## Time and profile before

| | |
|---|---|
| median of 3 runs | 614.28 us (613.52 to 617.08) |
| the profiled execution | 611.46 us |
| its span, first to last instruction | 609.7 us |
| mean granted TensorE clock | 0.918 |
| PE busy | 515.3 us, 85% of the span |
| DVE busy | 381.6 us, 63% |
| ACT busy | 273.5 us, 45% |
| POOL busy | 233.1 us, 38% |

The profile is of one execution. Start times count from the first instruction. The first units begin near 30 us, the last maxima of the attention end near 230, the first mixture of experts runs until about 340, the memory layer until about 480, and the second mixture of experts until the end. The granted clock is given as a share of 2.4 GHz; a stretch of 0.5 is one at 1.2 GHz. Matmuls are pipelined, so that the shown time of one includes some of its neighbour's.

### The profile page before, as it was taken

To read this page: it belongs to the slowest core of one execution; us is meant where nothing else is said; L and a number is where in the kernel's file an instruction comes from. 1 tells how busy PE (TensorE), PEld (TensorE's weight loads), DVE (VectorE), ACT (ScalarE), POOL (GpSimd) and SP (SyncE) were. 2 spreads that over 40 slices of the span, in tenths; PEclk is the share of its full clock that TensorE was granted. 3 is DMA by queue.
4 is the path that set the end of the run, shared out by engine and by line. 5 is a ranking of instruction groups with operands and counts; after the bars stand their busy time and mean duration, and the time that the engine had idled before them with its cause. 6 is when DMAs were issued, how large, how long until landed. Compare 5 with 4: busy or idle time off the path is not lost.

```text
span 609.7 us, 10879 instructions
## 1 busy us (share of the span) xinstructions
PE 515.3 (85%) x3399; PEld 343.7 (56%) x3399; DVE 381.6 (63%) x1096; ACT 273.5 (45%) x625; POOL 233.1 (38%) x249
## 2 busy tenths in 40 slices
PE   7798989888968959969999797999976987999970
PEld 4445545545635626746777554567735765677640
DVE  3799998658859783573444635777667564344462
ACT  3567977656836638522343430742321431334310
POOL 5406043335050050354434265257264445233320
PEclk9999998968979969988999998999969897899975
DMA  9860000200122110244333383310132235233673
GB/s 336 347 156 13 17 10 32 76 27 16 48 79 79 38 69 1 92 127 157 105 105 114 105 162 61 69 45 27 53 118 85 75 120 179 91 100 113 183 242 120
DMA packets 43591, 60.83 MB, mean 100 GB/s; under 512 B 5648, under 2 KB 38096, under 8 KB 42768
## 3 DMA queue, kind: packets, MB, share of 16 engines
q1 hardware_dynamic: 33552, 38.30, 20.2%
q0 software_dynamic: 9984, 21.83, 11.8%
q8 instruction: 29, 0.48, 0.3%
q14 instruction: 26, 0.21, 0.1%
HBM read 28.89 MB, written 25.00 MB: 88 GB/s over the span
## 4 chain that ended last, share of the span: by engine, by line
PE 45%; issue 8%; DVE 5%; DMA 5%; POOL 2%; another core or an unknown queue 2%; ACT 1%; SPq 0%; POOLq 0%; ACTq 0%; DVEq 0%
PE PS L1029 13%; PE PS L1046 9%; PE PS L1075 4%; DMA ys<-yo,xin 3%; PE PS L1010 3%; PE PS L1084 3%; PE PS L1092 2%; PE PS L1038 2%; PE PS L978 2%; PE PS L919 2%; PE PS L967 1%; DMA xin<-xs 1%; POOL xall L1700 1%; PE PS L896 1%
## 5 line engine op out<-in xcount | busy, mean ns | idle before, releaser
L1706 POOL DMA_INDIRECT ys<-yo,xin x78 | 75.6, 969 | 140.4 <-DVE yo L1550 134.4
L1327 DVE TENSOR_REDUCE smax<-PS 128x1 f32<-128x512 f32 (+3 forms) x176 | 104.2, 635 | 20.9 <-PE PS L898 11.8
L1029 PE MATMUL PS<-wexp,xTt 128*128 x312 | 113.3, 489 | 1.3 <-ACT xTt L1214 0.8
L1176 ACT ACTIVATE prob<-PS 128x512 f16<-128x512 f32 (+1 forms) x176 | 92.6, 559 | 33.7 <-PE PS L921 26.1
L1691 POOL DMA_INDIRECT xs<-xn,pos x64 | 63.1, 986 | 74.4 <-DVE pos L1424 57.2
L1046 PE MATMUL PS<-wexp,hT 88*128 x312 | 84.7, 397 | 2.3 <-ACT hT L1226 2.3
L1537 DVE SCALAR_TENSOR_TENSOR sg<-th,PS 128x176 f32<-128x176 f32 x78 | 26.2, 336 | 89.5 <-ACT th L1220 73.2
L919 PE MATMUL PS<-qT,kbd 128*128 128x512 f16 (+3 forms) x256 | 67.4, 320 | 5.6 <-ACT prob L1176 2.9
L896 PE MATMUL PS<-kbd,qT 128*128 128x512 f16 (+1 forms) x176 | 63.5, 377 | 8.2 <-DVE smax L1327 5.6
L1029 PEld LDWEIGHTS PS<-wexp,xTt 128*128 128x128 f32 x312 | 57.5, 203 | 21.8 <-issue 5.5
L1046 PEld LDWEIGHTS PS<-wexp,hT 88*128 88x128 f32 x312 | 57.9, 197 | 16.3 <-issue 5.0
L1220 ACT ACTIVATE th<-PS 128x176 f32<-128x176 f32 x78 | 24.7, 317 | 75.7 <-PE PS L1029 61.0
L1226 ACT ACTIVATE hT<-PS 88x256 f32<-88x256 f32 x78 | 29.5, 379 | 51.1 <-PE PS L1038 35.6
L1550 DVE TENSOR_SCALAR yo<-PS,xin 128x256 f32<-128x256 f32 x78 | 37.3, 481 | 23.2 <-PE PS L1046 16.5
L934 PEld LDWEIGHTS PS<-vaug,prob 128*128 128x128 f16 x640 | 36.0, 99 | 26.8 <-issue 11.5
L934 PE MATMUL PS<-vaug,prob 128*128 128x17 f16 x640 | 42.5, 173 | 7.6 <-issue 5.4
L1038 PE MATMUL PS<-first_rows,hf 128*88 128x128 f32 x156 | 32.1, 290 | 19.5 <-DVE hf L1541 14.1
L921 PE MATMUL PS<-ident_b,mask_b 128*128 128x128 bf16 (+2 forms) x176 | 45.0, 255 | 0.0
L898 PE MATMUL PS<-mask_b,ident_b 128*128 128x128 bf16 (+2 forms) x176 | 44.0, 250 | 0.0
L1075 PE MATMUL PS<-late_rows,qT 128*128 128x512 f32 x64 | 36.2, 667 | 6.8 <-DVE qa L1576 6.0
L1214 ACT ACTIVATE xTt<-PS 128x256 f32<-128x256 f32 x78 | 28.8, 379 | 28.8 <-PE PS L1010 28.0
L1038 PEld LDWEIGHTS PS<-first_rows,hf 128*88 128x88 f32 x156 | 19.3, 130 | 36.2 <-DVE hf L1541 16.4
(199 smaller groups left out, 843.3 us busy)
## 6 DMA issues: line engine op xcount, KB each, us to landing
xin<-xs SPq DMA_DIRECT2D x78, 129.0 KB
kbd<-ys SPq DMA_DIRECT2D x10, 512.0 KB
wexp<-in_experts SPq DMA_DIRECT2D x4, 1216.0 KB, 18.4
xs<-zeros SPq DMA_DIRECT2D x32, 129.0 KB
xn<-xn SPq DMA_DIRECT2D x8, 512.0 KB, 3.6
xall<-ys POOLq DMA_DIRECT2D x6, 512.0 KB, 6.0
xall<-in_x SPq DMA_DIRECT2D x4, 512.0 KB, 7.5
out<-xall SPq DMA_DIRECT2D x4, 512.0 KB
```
===============
ASSIGNMENT:
The lines above, from the start of the records through the one containing "233.1 us, 38% |", are to be printed exactly, and nothing else is to be included.

TASK SOLUTION:
## Time and profile before

| | |
|---|---|
| median of 3 runs | 614.28 us (613.52 to 617.08) |
| the profiled execution | 611.46 us |
| its span, first to last instruction | 609.7 us |
| mean granted TensorE clock | 0.918 |
| PE busy | 515.3 us, 85% of the span |
| DVE busy | 381.6 us, 63% |
| ACT busy | 273.5 us, 45% |
| POOL busy | 233.1 us, 38% |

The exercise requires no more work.